2. Wood Chips/Mulch 

A common material to put under a swing set is wood chips, also called wood mulch. Wood chips are a good shock absorber, and because it absorbs and drains moisture, you won’t have to worry about slipping when it’s wet.  

The downsides to wood chips are they can attract mold or insects, may hide sharp objects, could freeze in the winter and they can be a choking hazard for toddlers. Splinters are always possible with wood chips, and they may have to be replaced on a yearly basis.   

Cost: Around $20-$40 per cubic yard.  

Example of a swing set with wood chips as the surfacing, courtesy of Kids Gotta Play:  

A swing set on wood chips.

3. Engineered Wood Fiber 

Another surfacing material used under swing sets is engineered wood fiber or EWF. 

EWF is made from shredded hardwood and absorbs impact relatively well. It’s also considered aesthetically pleasing by many and is usually easy to install. However, maintenance may have to be conducted often to redistribute the wood fiber evenly.  

Cost: Around $4 per square ft. 

A swing set using engineered wood fiber as the surfacing material, courtesy of Adventure Playground Systems: 

A swing set on engineered wood fiber.

4. Sand 

Using fine or coarse sand is another surfacing material used to put under a swing set.  

Sand has its upsides and downsides: The positive of using sand is it typically has a low upfront cost and is relatively easier to lay down. 

However, sand is the least effective impact absorber among loose-fill playground materials, and it can be tedious to maintain. Sand can also be susceptible to inclement weather and may need to be replaced every year.   

Cost: Around $6-$13 per ton 

A swing set using sand as the surfacing material, courtesy of The Yard Zone: 

A swing set on sand. 

5. Pea Gravel  

Gravel, usually pea gravel, is also a surfacing material used to put under a swing set.  

Pea gravel under a swing set offers some support for impact and may not entice animals or organisms as much as a surfacing material like sand. However, gravel can be impacted heavily by weather, where they break into smaller pieces and become potentially dangerous to fall on. 

That, combined with the need to rake the gravel regularly to ensure even distribution, makes gravel high maintenance. Pea gravel also poses a choking hazard for toddlers.  
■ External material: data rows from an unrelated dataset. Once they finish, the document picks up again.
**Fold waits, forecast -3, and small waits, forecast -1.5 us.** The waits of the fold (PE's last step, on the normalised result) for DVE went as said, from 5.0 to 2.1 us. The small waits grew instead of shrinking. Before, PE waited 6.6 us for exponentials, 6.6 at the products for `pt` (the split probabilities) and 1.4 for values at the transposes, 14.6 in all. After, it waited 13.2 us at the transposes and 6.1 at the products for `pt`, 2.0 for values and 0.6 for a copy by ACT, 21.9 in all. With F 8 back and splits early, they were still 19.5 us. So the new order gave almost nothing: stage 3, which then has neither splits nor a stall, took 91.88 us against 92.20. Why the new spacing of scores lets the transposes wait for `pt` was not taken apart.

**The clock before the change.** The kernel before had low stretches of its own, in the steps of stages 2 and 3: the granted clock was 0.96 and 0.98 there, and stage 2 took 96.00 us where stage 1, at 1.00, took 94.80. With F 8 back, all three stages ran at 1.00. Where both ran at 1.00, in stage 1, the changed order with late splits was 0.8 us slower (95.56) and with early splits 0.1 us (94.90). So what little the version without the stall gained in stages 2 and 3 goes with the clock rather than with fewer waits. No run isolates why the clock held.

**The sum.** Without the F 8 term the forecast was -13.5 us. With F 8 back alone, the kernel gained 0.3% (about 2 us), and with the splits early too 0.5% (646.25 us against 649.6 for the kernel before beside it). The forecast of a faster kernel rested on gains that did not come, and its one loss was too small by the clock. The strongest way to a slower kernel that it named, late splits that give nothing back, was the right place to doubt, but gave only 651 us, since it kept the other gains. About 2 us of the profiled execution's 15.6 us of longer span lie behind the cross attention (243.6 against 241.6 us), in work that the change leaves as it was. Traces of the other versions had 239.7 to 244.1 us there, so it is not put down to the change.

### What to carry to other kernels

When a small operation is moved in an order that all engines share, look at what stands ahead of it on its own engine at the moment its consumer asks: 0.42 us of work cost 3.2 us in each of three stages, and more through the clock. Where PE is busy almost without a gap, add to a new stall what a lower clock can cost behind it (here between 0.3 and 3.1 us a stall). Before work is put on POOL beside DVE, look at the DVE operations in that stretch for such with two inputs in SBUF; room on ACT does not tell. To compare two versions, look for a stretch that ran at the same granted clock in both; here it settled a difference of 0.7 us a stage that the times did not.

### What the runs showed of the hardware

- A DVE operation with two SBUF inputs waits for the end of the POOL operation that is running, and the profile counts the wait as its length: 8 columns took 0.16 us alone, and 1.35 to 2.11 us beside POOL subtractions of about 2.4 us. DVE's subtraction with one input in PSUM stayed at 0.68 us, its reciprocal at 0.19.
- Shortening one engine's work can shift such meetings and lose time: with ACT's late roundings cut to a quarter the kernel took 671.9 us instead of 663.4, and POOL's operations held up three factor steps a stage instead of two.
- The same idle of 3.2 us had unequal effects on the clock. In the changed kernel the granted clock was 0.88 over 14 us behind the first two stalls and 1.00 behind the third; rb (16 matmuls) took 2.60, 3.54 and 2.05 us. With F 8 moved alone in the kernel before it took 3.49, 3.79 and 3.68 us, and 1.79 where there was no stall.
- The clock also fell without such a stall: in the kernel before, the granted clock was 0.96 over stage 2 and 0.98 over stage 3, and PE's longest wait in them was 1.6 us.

Cost: Around $30-$70 per cubic yard  

Example of pea gravel, courtesy of King Swings:  

Pea gravel.

To this point, we’ve only discussed loose-fill materials as solutions as to what to put under a swing set, but there are unitary surfacing options like poured rubber, grass or turf that are options.   
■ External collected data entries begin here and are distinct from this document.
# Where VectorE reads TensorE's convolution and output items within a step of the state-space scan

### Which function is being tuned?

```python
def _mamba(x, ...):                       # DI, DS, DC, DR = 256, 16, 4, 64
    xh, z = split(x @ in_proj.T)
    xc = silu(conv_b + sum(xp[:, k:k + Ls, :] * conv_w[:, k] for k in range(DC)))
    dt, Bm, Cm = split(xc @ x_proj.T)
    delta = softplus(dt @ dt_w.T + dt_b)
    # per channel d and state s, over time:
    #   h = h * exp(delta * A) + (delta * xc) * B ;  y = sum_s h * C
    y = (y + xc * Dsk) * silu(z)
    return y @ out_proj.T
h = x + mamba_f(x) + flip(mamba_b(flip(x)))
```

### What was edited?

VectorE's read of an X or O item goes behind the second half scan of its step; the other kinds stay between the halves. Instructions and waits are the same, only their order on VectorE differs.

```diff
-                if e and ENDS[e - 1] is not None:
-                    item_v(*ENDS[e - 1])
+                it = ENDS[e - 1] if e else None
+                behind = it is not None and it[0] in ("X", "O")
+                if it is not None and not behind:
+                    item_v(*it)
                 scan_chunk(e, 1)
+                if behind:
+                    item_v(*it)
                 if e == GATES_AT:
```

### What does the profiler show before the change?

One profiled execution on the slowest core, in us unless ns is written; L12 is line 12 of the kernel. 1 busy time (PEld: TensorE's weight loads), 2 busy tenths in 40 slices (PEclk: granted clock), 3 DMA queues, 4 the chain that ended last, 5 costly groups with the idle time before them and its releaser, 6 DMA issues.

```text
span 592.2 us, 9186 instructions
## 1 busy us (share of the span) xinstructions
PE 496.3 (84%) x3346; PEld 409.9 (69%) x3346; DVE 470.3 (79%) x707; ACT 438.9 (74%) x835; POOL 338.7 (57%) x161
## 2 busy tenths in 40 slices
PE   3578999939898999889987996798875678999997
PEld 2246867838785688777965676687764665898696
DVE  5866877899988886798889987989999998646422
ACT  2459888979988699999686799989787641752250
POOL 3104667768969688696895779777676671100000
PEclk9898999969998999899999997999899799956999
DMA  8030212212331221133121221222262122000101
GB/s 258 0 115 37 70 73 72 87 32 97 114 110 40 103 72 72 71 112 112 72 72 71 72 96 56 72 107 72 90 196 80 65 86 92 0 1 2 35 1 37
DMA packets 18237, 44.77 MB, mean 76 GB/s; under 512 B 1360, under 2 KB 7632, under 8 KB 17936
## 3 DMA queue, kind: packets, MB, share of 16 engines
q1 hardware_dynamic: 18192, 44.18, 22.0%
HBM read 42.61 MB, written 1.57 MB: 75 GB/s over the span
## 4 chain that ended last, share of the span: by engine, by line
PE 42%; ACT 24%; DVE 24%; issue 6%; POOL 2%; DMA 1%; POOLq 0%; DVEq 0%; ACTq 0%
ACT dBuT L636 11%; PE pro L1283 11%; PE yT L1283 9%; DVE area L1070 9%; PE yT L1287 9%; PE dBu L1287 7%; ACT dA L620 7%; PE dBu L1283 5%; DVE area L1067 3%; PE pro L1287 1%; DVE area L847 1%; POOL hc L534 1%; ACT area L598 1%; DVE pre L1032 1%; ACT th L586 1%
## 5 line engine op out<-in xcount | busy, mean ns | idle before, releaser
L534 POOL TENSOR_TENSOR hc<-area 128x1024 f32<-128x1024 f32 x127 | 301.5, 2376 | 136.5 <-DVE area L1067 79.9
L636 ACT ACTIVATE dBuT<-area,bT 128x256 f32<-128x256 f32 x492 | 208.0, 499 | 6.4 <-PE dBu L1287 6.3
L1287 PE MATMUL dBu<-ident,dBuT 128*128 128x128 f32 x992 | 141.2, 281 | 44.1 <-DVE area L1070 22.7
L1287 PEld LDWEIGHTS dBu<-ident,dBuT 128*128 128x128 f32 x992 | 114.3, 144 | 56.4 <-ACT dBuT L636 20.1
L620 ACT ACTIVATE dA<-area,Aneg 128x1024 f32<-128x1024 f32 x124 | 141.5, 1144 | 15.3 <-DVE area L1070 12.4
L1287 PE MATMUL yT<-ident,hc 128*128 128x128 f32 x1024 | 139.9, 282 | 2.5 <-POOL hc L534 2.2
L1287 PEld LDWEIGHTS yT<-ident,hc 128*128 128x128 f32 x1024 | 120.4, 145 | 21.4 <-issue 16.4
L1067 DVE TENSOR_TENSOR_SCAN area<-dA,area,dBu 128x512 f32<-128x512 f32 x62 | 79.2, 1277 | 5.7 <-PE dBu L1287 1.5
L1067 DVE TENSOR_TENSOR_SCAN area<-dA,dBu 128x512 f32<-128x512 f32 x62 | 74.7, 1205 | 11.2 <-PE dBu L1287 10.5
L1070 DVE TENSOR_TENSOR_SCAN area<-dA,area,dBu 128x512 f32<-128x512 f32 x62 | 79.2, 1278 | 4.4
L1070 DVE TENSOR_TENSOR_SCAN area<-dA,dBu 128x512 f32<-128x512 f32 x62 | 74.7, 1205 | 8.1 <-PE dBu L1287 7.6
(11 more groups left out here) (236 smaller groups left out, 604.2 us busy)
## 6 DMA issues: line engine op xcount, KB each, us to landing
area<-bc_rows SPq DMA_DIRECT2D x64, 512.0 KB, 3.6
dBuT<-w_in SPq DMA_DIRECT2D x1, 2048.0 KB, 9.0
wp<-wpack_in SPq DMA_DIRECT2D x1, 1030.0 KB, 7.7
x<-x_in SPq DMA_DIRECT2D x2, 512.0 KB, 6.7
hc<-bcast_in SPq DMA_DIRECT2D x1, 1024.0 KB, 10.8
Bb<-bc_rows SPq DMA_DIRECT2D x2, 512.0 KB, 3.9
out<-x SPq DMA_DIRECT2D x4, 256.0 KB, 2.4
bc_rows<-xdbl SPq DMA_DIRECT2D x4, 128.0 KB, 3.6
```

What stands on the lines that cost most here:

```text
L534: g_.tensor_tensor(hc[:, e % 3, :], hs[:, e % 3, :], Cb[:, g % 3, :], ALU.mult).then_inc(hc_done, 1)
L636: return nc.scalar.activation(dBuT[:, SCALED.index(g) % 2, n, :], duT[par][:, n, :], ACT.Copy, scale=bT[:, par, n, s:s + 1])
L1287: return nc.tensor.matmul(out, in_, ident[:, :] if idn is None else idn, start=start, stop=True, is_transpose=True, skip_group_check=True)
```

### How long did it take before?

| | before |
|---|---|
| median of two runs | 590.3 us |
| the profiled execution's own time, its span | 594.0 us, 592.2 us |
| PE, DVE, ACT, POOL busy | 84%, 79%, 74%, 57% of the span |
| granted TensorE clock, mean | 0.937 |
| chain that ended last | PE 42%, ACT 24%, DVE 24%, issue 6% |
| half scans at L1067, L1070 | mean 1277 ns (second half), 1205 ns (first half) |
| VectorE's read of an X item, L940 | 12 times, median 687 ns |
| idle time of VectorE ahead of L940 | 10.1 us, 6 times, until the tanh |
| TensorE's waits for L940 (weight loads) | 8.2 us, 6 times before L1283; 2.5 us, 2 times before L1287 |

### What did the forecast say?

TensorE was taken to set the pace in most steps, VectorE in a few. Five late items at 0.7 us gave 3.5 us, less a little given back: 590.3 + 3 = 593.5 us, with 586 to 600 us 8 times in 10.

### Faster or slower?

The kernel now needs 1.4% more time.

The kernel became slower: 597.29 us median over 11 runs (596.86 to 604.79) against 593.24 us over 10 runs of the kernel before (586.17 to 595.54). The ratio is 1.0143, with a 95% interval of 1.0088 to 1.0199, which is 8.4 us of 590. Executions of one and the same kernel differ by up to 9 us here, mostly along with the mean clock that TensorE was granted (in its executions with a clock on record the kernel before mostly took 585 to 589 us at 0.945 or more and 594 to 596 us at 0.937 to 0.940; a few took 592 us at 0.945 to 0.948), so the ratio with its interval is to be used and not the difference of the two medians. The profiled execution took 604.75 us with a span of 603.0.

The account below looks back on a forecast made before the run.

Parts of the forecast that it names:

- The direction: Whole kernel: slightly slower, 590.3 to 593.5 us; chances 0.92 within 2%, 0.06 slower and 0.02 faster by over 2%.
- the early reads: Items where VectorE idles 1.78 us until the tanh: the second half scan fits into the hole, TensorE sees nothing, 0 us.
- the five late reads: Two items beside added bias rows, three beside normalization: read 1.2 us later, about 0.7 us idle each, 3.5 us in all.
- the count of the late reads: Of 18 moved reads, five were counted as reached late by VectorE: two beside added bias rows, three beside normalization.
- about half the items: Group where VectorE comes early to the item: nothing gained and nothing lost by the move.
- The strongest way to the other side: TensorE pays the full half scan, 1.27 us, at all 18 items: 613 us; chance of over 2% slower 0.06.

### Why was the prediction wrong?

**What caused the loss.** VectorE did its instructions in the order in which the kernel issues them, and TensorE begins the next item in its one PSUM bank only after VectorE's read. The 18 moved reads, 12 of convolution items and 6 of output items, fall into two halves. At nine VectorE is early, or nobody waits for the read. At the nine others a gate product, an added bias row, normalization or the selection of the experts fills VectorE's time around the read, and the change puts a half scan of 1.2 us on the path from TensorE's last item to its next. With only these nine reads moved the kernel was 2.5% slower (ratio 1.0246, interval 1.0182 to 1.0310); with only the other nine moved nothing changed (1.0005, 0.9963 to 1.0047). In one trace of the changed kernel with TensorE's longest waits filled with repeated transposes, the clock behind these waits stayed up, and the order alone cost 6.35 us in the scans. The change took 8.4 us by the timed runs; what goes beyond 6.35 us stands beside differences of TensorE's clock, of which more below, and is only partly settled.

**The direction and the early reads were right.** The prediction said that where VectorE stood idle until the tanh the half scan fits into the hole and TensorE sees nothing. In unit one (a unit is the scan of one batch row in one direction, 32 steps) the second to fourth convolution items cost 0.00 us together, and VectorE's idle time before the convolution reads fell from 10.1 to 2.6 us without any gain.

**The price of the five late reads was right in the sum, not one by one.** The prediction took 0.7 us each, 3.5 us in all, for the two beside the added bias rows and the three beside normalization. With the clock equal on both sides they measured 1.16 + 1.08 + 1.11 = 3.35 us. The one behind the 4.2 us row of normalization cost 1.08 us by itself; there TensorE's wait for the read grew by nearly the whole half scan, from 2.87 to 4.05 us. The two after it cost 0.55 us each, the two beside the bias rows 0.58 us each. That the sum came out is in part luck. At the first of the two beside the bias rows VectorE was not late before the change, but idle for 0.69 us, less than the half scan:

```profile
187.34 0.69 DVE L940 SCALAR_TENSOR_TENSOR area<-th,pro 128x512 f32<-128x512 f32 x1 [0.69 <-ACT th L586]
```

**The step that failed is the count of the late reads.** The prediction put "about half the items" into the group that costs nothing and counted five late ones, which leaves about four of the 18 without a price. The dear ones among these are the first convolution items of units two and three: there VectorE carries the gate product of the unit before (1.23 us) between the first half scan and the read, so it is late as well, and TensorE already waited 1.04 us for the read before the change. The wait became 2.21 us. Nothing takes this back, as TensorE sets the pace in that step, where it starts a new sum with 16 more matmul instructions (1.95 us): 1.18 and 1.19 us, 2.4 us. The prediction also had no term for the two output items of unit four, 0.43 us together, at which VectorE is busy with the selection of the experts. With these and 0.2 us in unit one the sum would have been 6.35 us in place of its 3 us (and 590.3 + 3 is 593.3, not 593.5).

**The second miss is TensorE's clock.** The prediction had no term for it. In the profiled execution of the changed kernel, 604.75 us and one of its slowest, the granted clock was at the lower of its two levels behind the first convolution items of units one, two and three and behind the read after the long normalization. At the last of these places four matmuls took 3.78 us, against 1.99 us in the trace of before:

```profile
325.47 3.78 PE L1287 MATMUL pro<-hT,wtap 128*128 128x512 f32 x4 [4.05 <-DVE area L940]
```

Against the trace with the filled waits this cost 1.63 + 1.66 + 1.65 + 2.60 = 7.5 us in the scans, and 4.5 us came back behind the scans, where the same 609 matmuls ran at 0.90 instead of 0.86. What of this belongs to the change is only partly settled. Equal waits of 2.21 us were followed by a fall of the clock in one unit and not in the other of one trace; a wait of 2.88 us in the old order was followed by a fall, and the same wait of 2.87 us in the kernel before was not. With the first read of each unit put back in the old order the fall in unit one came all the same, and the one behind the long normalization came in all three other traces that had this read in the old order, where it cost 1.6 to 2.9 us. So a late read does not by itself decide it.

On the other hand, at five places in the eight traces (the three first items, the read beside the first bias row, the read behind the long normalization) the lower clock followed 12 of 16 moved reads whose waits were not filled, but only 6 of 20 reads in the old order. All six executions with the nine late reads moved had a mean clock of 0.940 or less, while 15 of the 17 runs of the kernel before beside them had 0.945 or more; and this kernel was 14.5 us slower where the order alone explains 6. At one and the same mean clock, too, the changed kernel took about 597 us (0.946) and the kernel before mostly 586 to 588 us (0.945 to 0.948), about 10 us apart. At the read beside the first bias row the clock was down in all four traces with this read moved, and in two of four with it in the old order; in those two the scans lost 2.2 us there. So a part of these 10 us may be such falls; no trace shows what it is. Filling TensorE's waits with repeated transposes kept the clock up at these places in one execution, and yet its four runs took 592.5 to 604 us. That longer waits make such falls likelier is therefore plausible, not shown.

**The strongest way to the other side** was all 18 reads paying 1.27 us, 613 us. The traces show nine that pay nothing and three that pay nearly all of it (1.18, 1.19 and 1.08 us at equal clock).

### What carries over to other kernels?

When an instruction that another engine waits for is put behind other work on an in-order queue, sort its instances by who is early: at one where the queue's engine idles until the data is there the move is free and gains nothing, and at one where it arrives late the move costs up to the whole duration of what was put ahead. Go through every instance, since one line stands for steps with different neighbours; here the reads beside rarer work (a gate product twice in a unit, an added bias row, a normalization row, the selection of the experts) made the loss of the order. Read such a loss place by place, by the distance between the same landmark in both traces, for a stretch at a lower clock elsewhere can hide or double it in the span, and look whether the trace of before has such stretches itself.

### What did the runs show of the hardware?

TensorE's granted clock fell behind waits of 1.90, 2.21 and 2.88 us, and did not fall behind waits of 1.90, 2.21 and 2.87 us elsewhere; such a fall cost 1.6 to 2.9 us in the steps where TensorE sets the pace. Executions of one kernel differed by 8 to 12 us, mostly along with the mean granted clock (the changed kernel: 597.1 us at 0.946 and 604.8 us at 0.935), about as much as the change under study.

However, loose-fill materials generally provide more impact absorption and would be recommended over unitary surfacing.   

For further protection, you can also purchase a rubber mat to put under the swing set. The mat by itself, however, will not be adequate enough to provide sufficient impact absorption on its own.  

What Is Best to Put Under a Swing Set? 

The five common materials used for soft surfacing – rubber mulch, wood chips, engineered wood fiber, sand and pea gravel – all have their pros and cons. What is the best thing to put under a swing set for you?  

Consider the following when deciding what to put under a swing set:  

  • Impact absorption of the material.  
  • Age of your children. 
  • Height of the swing set. 
  • Environment where the swing set is located. 
  • Aesthetic of your backyard.  

Ultimately, you will want to choose a material that provides the most protection if a fall occurs. In that case, rubber mulch will be the best to put under a swing set.  

It also helps that you can customize the color of the rubber mulch, as generic rubber mulch may not look as appealing as wood chips/mulch.